Today, superior products, efficient operations and brand intimacy are an inseparable trio for building and maintaining a luxury brand. The reality now is that you have to be great at all three, or you are highly disadvantaged.

A clear example of achieving excellence on all three fronts is Bottega Veneta. The iconic luxury fashion brand has seen a phenomenal sales growth trajectory over the past ten years. It was on the brink of bankruptcy in the late 1990s, and in 2001 was acquired by the company that is now Kering. Back then, annual sales were around $50 million and the income statement was mired in losses. Today Bottega Veneta's sales are topping $1 billion.

Bottega Veneta's management team is best-in-class. They are blessed with a brilliant, authentic designer matched by a management team that is beyond superb. The brand delivers on all three disciplines seamlessly. At Bottega Veneta, brilliant execution delivers a reported profit margin of 32%. Phenomenal sales and profit growth flows from product leadership, operational excellence and customer intimacy that is the envy of any brand. A profoundly personal, humanistic culture translates into the Bottega Veneta brand running on all three disciplines, instead of getting a lift from only one.

Myth #2: A Luxury Brand Must Be Organized As a Hierarchy In Order to Be Effective

At the center of a luxury brand is usually a brilliant innovator and founder whose creative genius is unquestionable. There is also typically a business partner who makes all of the decisions jointly with the founder.

The origin of luxury in Europe has created an industry organizational model that has some of the strictest hierarchies known in the business world. When we visit with senior management teams in Europe, and even at many U.S. firms, the organization is defined as a military style, top-down hierarchy.

Proponents of this model say that luxury brands, unlike brands in any other industry, have lasted hundreds of years -- or at least for several decades -- so why fix what is not broken?

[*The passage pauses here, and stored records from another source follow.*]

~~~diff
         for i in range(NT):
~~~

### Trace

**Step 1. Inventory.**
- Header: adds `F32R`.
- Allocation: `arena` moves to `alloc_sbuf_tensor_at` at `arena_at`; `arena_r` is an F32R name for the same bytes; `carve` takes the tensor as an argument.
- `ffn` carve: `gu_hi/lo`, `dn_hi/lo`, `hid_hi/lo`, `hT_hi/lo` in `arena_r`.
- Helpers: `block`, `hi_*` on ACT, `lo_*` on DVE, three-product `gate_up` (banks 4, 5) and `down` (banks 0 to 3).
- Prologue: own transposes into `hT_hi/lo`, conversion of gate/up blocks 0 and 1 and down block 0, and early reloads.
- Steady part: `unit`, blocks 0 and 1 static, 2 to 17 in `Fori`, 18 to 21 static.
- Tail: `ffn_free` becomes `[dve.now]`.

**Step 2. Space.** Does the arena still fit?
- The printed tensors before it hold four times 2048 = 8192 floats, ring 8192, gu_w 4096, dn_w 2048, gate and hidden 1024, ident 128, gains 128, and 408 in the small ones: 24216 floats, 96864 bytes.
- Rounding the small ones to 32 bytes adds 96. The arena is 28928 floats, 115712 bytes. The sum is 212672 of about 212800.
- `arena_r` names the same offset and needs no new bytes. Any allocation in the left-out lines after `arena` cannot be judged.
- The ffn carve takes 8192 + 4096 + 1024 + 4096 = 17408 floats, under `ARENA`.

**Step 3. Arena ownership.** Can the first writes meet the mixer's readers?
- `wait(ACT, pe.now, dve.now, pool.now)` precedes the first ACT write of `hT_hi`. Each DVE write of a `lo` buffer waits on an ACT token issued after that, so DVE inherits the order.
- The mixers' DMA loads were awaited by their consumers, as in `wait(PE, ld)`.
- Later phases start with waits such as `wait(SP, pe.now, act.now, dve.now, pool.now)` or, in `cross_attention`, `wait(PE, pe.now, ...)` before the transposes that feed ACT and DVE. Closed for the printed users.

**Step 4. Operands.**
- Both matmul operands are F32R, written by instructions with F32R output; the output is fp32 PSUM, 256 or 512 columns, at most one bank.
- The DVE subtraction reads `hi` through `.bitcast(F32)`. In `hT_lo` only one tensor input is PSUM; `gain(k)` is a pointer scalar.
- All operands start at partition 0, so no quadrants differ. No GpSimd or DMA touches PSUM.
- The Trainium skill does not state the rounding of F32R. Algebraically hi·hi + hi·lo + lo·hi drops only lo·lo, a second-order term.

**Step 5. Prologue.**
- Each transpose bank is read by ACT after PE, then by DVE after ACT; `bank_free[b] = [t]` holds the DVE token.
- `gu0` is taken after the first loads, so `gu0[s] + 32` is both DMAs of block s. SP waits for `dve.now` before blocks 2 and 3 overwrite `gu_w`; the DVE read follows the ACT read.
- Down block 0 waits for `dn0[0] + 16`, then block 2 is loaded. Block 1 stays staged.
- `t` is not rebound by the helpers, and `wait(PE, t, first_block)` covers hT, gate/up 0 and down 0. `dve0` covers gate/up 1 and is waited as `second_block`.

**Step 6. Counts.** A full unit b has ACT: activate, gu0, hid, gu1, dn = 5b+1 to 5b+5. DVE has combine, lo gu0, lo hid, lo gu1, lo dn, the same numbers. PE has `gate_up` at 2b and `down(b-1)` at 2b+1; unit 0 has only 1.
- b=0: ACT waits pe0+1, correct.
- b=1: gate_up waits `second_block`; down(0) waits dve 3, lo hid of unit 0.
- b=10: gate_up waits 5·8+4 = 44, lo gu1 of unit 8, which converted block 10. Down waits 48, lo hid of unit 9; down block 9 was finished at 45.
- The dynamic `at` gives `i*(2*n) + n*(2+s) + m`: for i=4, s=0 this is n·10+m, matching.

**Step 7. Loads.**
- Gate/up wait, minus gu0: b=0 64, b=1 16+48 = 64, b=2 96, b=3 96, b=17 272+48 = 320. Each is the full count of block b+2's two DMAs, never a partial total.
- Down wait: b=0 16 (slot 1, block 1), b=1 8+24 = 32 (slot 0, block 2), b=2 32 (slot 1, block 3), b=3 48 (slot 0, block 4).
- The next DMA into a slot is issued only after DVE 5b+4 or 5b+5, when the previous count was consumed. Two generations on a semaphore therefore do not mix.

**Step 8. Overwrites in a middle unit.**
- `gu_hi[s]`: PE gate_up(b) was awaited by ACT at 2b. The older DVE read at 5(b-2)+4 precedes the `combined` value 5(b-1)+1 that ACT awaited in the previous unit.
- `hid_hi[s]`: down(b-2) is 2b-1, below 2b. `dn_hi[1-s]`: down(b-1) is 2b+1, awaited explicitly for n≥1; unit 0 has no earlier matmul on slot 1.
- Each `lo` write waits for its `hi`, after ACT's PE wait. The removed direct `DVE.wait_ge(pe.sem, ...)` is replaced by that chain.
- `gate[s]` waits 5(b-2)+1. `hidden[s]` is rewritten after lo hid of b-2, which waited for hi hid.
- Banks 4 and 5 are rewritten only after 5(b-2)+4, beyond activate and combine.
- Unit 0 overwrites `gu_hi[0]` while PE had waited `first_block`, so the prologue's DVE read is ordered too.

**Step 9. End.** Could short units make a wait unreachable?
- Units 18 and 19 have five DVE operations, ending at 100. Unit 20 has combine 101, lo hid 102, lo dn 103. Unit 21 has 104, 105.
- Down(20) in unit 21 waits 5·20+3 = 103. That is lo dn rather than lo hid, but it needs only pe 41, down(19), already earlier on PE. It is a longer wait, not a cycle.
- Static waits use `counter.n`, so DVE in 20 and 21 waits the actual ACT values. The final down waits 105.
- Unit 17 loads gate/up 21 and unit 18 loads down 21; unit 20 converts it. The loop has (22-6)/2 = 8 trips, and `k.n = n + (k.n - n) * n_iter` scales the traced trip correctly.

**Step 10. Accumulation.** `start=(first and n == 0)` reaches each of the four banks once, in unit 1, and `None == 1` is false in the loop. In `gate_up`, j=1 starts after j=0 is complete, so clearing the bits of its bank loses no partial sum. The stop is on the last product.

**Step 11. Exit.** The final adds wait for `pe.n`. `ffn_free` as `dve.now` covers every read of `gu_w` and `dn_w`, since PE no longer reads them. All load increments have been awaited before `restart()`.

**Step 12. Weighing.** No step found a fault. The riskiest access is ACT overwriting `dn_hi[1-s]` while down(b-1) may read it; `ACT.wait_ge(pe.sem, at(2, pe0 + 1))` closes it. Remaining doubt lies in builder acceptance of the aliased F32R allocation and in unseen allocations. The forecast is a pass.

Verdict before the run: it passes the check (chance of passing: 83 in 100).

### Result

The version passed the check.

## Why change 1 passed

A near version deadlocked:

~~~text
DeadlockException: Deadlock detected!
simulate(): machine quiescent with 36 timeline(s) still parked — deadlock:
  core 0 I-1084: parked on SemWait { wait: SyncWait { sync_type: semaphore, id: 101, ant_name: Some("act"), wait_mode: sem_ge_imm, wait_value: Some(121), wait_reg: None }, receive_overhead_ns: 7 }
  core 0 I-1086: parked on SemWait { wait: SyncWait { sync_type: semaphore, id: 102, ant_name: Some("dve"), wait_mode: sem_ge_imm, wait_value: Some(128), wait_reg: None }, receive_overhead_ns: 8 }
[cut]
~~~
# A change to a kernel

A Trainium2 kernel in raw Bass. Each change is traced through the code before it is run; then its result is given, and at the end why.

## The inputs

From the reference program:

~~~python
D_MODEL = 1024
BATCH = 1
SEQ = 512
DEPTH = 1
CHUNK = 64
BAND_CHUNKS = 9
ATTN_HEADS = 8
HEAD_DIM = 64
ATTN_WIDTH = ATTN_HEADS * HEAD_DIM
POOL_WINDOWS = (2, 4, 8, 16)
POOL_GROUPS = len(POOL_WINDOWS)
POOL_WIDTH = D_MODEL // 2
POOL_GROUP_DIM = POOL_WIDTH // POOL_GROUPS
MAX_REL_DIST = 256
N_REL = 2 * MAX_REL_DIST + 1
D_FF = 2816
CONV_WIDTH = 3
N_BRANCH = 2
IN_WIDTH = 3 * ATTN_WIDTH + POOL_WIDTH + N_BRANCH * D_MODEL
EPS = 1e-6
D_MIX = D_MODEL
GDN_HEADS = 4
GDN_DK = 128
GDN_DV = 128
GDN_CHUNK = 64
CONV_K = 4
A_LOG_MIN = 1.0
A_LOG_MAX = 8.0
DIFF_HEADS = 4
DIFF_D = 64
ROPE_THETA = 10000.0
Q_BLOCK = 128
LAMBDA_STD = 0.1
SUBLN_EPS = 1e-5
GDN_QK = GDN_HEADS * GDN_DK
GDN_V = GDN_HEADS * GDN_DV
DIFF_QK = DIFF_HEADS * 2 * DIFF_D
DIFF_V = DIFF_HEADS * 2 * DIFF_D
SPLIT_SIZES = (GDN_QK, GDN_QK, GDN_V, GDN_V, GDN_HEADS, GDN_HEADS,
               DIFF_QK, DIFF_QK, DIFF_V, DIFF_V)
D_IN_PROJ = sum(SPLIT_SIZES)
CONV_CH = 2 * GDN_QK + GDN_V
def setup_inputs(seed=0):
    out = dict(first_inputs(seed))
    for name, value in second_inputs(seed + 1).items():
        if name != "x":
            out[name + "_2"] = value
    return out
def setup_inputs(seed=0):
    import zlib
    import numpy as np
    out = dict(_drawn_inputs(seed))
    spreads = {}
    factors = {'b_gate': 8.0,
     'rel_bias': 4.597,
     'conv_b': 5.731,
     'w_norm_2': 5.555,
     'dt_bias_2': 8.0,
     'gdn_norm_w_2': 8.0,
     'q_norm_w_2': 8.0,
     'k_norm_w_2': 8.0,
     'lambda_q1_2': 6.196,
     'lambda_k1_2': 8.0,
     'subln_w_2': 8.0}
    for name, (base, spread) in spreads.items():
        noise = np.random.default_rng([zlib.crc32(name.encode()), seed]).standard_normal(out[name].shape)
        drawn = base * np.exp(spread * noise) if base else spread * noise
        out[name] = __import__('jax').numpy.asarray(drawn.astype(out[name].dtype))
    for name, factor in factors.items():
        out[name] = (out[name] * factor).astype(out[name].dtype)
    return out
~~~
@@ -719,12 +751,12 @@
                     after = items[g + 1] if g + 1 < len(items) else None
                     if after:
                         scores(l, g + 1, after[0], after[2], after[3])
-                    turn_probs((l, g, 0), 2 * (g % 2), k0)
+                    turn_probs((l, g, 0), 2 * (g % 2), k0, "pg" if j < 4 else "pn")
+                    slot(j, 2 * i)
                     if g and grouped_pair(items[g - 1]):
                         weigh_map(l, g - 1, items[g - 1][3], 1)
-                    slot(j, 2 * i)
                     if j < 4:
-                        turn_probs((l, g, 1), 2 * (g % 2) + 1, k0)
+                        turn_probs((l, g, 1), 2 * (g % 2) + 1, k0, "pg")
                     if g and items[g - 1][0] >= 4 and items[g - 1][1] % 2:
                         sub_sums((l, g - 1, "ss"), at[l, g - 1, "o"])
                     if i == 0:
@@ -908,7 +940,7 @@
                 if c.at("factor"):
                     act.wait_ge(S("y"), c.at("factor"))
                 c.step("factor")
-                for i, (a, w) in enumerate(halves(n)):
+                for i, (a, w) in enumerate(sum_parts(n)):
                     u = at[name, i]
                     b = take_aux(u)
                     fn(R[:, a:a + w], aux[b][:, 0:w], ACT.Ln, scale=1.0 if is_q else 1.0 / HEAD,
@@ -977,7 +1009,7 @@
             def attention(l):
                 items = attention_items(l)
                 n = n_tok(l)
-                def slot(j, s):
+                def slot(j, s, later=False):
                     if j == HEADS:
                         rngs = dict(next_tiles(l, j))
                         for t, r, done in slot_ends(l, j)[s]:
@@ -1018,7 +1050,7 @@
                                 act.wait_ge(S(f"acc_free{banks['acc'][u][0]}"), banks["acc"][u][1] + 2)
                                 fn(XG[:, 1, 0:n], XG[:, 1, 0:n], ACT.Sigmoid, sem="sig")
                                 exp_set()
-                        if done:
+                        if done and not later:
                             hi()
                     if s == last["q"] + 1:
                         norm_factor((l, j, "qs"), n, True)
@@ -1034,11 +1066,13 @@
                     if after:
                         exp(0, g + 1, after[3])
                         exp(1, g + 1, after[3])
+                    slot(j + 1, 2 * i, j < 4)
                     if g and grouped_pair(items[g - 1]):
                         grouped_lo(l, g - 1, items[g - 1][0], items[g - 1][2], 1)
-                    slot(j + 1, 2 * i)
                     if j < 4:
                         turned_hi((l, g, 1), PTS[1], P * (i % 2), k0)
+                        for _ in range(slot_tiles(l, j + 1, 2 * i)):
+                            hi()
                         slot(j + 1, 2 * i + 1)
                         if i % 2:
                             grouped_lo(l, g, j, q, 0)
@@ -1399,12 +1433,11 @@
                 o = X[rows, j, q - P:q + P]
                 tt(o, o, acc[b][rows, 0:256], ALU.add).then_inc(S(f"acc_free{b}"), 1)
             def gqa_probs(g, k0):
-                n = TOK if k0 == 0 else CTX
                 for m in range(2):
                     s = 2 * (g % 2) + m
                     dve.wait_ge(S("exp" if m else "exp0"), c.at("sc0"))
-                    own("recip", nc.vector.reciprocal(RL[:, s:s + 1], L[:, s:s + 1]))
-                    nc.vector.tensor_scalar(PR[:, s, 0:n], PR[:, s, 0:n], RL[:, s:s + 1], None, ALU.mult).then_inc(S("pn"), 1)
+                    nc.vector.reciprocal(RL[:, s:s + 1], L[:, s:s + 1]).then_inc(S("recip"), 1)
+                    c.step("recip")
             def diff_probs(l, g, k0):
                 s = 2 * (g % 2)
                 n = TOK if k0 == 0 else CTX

There are two major reasons why the myth of the luxury brand as a strictly regimented organization must be shattered. The first is demographic in nature. As millennials in the 21-34 age group enter the work force, our research shows that that these younger people are far more idealistic about having meaningful purpose in their work. They tend to change jobs more frequently and often leave if they are in a structured environment where opportunities to develop and contribute are limited. Author and researcher Daniel Pink says that three things are required in an organization today to retain employees: a meaningful purpose; some degree of autonomy over how they perform their function, and continuous skills growth.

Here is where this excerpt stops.